• _Task brief_
Show all lines containing "once" from the data below.
BEGIN Data shown
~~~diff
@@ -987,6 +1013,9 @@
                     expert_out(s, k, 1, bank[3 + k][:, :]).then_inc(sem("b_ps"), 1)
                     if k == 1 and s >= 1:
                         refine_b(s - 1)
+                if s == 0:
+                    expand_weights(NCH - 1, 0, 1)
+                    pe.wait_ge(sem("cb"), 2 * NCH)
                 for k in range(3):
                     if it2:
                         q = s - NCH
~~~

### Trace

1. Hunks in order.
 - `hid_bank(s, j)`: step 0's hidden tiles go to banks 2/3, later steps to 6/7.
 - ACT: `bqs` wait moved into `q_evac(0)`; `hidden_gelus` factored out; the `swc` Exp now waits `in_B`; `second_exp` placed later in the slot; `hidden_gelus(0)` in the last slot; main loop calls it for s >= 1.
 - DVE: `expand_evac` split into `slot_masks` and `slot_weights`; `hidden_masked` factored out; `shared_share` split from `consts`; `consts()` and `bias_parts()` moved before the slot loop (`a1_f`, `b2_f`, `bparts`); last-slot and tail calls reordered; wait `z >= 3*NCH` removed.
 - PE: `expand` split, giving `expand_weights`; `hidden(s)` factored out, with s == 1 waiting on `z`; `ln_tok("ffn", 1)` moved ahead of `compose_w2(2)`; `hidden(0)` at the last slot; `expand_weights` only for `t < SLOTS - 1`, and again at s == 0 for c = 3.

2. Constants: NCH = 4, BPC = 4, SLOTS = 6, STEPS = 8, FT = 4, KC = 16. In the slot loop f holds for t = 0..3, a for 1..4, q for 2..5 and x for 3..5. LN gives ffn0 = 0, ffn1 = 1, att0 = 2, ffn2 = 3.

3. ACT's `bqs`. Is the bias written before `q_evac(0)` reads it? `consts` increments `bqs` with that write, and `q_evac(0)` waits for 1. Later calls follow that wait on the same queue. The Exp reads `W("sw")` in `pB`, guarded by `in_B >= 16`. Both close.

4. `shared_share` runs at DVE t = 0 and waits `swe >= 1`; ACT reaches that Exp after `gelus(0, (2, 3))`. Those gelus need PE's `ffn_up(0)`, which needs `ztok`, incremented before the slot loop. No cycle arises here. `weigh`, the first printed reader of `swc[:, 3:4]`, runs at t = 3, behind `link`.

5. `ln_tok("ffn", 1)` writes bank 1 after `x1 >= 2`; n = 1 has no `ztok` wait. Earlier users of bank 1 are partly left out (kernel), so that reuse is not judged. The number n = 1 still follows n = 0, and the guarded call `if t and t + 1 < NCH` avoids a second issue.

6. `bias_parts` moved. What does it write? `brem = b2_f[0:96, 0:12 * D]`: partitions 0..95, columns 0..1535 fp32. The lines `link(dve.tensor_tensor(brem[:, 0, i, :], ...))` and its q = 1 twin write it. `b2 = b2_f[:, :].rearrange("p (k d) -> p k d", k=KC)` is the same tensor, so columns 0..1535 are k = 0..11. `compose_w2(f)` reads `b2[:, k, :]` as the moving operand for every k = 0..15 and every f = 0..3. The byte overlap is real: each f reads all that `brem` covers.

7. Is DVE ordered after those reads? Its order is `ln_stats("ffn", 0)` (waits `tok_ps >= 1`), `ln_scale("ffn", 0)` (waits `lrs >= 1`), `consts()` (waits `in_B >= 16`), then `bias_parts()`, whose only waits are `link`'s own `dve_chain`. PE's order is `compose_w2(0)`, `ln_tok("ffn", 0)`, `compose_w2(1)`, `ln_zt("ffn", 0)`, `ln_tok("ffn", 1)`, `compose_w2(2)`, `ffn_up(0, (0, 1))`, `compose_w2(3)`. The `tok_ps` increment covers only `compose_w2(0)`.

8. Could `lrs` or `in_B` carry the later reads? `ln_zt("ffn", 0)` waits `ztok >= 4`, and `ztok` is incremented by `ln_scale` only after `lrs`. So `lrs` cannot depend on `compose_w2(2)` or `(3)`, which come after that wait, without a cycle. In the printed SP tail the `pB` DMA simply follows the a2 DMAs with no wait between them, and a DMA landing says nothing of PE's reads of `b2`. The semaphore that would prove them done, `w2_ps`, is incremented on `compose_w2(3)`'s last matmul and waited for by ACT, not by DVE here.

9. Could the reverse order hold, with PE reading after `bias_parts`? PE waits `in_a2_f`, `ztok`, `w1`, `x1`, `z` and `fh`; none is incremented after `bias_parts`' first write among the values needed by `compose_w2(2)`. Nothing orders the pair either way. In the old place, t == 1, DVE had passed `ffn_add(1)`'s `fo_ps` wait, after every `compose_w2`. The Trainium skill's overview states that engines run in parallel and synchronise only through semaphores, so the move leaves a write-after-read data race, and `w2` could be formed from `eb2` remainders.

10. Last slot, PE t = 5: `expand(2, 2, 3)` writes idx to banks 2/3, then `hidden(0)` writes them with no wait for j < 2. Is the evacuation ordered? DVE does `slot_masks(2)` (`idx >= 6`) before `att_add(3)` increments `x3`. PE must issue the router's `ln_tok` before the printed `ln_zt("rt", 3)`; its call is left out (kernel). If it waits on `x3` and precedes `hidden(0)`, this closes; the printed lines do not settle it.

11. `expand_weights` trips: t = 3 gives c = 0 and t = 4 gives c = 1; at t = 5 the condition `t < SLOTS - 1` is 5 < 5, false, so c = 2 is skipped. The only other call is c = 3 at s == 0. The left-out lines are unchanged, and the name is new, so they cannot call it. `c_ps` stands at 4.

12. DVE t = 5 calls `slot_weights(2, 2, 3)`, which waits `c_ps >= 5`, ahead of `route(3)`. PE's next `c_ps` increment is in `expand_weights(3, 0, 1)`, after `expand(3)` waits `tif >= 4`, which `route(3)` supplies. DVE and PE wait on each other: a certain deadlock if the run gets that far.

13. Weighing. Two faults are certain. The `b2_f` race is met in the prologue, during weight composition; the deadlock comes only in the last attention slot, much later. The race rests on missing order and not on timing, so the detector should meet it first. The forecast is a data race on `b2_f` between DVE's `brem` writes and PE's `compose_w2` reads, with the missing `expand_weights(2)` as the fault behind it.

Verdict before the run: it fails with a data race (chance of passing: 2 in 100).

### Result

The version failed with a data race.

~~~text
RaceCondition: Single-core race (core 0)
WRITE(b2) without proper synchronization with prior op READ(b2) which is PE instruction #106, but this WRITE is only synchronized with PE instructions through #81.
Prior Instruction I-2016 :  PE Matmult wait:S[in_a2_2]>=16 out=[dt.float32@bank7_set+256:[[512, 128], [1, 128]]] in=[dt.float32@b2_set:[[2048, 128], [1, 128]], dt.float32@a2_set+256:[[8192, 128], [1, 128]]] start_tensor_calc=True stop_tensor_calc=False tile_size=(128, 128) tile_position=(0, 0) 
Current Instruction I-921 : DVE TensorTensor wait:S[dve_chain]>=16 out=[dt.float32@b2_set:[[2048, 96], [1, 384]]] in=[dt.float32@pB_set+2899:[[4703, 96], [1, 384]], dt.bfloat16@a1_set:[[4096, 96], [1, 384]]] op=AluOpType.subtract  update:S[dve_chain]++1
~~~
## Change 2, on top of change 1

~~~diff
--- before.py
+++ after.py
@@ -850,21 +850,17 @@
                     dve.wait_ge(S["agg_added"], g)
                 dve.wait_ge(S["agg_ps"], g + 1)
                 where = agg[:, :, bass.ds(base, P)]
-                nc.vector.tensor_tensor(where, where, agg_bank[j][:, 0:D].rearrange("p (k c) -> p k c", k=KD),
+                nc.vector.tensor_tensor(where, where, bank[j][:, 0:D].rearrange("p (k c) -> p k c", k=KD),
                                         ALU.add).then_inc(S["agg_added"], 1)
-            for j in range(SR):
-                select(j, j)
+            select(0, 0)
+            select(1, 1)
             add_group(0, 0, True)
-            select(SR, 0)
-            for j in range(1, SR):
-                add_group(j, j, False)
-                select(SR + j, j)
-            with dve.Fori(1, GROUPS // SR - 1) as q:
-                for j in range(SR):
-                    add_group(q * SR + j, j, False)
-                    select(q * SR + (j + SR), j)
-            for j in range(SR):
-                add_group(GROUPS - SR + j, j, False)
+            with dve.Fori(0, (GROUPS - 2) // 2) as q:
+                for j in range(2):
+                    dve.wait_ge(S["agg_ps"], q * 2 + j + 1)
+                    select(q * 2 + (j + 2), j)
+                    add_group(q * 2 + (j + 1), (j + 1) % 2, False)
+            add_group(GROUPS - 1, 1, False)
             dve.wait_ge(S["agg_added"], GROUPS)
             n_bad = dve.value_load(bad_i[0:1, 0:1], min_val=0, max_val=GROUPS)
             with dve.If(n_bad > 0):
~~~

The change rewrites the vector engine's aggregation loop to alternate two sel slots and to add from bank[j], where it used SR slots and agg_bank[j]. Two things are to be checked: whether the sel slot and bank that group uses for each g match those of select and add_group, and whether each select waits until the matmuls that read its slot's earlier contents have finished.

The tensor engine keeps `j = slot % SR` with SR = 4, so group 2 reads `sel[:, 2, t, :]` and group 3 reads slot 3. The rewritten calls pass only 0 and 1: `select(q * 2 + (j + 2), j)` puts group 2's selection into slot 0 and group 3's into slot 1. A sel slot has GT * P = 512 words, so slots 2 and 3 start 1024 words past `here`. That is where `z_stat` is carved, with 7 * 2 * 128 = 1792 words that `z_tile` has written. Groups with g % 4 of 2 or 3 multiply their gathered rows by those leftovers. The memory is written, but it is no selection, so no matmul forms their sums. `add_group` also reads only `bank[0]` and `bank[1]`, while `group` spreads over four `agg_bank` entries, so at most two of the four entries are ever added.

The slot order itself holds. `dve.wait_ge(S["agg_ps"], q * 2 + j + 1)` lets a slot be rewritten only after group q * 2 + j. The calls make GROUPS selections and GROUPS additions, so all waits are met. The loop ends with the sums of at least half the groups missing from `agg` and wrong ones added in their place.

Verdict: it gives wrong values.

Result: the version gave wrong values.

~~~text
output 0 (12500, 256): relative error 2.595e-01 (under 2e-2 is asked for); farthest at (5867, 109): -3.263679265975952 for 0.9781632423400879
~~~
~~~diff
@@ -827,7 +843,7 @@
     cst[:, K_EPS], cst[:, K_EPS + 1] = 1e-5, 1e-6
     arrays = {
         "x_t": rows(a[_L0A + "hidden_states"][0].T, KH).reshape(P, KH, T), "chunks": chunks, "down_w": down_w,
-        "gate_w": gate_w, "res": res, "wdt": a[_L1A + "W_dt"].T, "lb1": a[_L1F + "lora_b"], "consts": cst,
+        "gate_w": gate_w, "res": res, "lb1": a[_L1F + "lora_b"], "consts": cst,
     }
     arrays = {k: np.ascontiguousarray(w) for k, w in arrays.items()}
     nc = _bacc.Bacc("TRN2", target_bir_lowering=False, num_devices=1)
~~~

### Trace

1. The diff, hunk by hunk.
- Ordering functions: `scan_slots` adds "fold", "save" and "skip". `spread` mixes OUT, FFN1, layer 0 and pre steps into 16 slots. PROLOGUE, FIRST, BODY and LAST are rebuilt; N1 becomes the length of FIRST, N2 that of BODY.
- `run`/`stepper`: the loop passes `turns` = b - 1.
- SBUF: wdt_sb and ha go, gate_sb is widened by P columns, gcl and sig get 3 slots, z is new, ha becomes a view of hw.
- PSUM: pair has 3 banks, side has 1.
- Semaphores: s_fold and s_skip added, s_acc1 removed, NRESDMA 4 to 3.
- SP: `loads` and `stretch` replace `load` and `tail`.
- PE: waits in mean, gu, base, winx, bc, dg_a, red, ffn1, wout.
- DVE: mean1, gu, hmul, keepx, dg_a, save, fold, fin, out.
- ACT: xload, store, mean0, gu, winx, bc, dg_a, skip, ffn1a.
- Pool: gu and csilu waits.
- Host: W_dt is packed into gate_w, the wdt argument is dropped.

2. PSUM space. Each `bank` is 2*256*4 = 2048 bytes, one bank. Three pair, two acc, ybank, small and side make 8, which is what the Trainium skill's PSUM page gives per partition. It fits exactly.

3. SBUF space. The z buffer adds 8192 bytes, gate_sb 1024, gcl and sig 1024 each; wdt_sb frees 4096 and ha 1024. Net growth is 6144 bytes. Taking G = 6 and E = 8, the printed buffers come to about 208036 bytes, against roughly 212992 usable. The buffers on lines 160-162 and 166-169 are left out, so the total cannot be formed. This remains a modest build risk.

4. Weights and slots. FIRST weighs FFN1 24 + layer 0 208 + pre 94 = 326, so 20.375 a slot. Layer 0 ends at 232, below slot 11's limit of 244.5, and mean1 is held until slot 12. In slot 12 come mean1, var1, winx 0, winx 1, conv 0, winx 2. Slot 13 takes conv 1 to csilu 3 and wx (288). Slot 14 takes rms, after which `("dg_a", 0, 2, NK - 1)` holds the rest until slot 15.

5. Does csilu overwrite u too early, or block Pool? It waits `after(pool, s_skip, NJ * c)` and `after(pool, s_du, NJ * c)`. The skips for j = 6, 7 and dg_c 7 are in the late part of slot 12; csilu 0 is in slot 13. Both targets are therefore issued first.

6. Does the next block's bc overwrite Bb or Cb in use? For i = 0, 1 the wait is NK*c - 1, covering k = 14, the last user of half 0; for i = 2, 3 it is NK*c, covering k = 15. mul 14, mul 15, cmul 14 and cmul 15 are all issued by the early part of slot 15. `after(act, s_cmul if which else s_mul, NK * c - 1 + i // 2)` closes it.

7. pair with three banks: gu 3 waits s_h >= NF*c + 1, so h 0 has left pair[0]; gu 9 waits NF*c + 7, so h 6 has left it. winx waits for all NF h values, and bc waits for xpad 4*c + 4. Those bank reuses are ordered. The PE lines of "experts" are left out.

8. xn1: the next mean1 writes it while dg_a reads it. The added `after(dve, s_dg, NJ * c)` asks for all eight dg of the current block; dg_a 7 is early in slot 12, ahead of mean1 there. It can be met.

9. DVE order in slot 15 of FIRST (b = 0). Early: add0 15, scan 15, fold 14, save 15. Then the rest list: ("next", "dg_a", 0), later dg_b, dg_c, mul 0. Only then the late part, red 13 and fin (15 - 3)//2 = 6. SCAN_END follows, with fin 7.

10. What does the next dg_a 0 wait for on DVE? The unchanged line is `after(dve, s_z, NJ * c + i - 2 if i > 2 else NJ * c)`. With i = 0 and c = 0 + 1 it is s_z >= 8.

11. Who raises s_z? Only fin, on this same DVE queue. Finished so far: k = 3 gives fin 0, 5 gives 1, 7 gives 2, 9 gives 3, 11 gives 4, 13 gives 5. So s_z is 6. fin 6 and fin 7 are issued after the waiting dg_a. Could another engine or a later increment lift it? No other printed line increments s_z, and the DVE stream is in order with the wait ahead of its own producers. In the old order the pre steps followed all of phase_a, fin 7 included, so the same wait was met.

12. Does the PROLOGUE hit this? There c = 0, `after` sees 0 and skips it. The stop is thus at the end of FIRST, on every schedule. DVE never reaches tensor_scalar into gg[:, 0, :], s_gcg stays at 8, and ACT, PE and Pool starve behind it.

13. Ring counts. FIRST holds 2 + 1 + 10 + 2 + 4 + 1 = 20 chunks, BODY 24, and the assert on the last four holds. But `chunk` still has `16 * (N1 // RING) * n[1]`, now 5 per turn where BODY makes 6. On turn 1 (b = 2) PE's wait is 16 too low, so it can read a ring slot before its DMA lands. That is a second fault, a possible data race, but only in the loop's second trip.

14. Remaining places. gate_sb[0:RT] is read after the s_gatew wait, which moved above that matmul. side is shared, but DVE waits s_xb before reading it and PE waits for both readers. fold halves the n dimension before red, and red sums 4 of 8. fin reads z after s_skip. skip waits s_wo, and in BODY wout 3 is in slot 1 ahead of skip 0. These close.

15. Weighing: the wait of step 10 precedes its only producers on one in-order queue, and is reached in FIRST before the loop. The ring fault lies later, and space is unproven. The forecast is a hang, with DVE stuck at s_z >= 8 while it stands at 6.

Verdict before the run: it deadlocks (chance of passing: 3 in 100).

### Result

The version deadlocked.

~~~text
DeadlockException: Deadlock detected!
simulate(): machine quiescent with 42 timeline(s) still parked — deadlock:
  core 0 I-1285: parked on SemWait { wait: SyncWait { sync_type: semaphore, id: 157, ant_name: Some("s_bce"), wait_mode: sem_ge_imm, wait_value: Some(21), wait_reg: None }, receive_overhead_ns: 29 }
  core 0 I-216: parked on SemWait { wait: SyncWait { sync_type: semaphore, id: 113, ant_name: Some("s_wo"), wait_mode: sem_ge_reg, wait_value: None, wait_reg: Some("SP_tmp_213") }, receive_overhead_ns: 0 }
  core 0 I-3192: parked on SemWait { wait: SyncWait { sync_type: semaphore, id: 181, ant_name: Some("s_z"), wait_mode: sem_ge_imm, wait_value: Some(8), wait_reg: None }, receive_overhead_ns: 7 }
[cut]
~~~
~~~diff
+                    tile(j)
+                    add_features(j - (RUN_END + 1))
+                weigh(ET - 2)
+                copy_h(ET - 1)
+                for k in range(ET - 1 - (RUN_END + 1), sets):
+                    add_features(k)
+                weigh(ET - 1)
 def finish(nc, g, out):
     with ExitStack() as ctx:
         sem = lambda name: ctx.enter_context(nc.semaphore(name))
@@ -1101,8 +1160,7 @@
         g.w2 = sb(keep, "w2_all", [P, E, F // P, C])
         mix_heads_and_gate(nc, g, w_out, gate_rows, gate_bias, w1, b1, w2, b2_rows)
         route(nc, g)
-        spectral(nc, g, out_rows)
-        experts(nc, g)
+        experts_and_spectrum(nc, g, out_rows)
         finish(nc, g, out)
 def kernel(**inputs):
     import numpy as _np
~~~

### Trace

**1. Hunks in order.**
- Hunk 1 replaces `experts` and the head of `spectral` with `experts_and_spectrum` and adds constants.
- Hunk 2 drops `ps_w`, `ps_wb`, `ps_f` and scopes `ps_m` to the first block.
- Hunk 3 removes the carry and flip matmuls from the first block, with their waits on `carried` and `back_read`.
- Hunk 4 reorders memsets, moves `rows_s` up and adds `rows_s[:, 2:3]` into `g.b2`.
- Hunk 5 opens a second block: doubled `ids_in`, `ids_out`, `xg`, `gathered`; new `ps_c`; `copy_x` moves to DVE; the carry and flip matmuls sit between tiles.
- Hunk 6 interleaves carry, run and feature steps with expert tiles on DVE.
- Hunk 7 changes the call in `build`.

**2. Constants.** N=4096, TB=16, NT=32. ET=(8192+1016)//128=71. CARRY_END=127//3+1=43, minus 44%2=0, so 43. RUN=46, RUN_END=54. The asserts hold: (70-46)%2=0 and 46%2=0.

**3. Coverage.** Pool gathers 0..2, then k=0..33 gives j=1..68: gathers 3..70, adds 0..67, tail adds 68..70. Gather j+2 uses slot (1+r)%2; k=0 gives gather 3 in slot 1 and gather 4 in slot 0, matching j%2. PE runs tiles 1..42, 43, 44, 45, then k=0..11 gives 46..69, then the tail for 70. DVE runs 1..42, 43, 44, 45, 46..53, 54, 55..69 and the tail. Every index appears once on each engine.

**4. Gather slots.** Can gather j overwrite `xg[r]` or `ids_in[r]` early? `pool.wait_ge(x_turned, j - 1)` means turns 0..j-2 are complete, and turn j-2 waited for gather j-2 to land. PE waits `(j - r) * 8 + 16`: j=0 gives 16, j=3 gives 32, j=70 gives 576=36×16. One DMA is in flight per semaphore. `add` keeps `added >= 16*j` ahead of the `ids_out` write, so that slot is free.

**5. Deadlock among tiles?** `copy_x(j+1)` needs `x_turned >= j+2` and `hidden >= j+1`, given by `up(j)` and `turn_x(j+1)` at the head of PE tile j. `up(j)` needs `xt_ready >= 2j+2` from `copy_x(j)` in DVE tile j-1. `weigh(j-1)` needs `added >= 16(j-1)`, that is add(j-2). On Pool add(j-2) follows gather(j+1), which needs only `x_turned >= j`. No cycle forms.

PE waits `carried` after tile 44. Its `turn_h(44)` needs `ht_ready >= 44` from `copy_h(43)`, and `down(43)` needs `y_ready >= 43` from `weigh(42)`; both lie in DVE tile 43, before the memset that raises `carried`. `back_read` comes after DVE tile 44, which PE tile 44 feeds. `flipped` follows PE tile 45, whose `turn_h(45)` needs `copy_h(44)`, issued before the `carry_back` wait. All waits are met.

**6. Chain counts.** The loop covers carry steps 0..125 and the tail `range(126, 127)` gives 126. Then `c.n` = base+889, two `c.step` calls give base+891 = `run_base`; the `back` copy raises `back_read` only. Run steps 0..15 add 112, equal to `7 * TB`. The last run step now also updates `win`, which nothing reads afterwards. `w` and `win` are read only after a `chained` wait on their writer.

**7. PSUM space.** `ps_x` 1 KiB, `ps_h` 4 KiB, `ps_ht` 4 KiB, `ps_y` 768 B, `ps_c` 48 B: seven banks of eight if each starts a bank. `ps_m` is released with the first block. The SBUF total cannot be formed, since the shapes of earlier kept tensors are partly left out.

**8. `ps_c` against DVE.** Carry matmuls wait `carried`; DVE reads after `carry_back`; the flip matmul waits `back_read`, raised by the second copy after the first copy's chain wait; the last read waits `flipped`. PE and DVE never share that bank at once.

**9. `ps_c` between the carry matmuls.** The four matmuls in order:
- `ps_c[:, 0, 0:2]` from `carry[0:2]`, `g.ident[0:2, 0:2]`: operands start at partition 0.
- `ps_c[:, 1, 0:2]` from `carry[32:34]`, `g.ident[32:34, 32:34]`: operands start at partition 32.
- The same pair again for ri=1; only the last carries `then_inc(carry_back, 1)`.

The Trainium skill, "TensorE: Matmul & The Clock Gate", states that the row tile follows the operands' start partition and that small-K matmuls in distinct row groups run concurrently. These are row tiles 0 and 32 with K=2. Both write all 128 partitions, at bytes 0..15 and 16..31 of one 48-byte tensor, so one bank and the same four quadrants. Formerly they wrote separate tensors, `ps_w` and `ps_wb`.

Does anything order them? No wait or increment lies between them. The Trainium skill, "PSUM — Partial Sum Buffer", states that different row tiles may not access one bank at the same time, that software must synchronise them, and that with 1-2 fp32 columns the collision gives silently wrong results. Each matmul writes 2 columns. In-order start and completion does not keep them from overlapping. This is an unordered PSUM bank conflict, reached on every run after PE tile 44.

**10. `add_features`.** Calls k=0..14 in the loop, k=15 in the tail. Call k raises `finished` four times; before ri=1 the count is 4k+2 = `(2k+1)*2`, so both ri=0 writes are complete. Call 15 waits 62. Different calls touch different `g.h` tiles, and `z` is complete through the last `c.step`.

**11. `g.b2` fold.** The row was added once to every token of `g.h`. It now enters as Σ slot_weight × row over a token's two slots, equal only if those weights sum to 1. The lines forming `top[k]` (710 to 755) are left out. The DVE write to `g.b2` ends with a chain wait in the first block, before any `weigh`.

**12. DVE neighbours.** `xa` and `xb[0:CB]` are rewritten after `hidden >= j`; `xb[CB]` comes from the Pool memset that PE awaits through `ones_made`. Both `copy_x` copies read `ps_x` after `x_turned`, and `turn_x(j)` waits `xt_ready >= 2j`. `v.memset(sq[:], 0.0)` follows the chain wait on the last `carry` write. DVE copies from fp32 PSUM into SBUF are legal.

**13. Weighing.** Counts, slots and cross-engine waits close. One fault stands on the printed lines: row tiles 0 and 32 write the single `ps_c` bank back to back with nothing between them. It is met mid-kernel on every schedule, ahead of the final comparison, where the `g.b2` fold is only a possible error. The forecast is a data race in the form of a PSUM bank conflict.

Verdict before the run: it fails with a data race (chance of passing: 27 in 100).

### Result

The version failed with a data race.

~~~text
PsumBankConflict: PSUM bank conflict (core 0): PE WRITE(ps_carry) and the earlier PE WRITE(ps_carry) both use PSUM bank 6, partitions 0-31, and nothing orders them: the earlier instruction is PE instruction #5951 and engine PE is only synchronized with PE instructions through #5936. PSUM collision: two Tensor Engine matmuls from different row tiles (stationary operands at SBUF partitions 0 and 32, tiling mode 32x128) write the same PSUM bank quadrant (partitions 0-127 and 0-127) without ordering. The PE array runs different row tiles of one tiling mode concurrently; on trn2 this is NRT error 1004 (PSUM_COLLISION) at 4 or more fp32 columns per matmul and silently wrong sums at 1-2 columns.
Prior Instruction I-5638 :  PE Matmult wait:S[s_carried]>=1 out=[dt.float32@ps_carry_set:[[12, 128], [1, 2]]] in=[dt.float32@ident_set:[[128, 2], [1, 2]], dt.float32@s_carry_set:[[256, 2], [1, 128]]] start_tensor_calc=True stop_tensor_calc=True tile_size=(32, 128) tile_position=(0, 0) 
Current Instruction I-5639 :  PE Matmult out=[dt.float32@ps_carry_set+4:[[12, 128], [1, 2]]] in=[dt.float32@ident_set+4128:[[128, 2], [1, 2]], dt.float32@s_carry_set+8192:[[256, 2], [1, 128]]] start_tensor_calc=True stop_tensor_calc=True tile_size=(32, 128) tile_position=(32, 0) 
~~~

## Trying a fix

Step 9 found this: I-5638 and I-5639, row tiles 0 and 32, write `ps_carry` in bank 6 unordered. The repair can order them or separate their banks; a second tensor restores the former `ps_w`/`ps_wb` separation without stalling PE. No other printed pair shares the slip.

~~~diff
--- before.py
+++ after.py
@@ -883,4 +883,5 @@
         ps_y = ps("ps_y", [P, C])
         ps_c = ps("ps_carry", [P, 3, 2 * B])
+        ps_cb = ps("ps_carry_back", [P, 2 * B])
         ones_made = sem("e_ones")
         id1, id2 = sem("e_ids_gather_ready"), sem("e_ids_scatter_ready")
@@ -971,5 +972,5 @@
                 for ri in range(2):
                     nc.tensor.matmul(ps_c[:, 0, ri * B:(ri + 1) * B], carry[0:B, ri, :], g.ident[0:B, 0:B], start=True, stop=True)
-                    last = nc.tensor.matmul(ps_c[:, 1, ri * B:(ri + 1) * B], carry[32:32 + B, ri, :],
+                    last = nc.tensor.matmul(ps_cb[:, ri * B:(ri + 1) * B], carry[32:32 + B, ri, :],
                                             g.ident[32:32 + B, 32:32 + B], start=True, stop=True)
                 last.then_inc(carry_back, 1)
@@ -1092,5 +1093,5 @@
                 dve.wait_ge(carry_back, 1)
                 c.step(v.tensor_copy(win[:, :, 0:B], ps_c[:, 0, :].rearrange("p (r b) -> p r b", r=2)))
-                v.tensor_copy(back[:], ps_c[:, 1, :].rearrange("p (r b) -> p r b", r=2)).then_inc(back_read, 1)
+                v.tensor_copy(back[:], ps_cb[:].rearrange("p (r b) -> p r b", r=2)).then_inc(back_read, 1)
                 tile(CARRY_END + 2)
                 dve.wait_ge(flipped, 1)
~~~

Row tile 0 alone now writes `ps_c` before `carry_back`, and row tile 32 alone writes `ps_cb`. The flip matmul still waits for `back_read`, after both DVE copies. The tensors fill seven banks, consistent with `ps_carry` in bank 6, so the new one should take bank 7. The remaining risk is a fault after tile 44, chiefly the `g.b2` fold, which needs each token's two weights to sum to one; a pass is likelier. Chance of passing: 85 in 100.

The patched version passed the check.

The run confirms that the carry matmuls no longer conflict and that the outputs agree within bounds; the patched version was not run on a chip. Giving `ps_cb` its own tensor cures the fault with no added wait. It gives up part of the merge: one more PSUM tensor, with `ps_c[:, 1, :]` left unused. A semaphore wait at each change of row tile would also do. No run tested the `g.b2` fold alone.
END Data shown
• _Response_
**3. Coverage.** Pool gathers 0..2, then k=0..33 gives j=1..68: gathers 3..70, adds 0..67, tail adds 68..70. Gather j+2 uses slot (1+r)%2; k=0 gives gather 3 in slot 1 and gather 4 in slot 0, matching j%2. PE runs tiles 1..42, 43, 44, 45, then k=0..11 gives 46..69, then the tail for 70. DVE runs 1..42, 43, 44, 45, 46..53, 54, 55..69 and the tail. Every index appears once on each engine.
**8. `ps_c` against DVE.** Carry matmuls wait `carried`; DVE reads after `carry_back`; the flip matmul waits `back_read`, raised by the second copy after the first copy's chain wait; the last read waits `flipped`. PE and DVE never share that bank at once.
**11. `g.b2` fold.** The row was added once to every token of `g.h`. It now enters as Σ slot_weight × row over a token's two slots, equal only if those weights sum to 1. The lines forming `top[k]` (710 to 755) are left out. The DVE write to `g.b2` ends with a chain wait in the first block, before any `weigh`.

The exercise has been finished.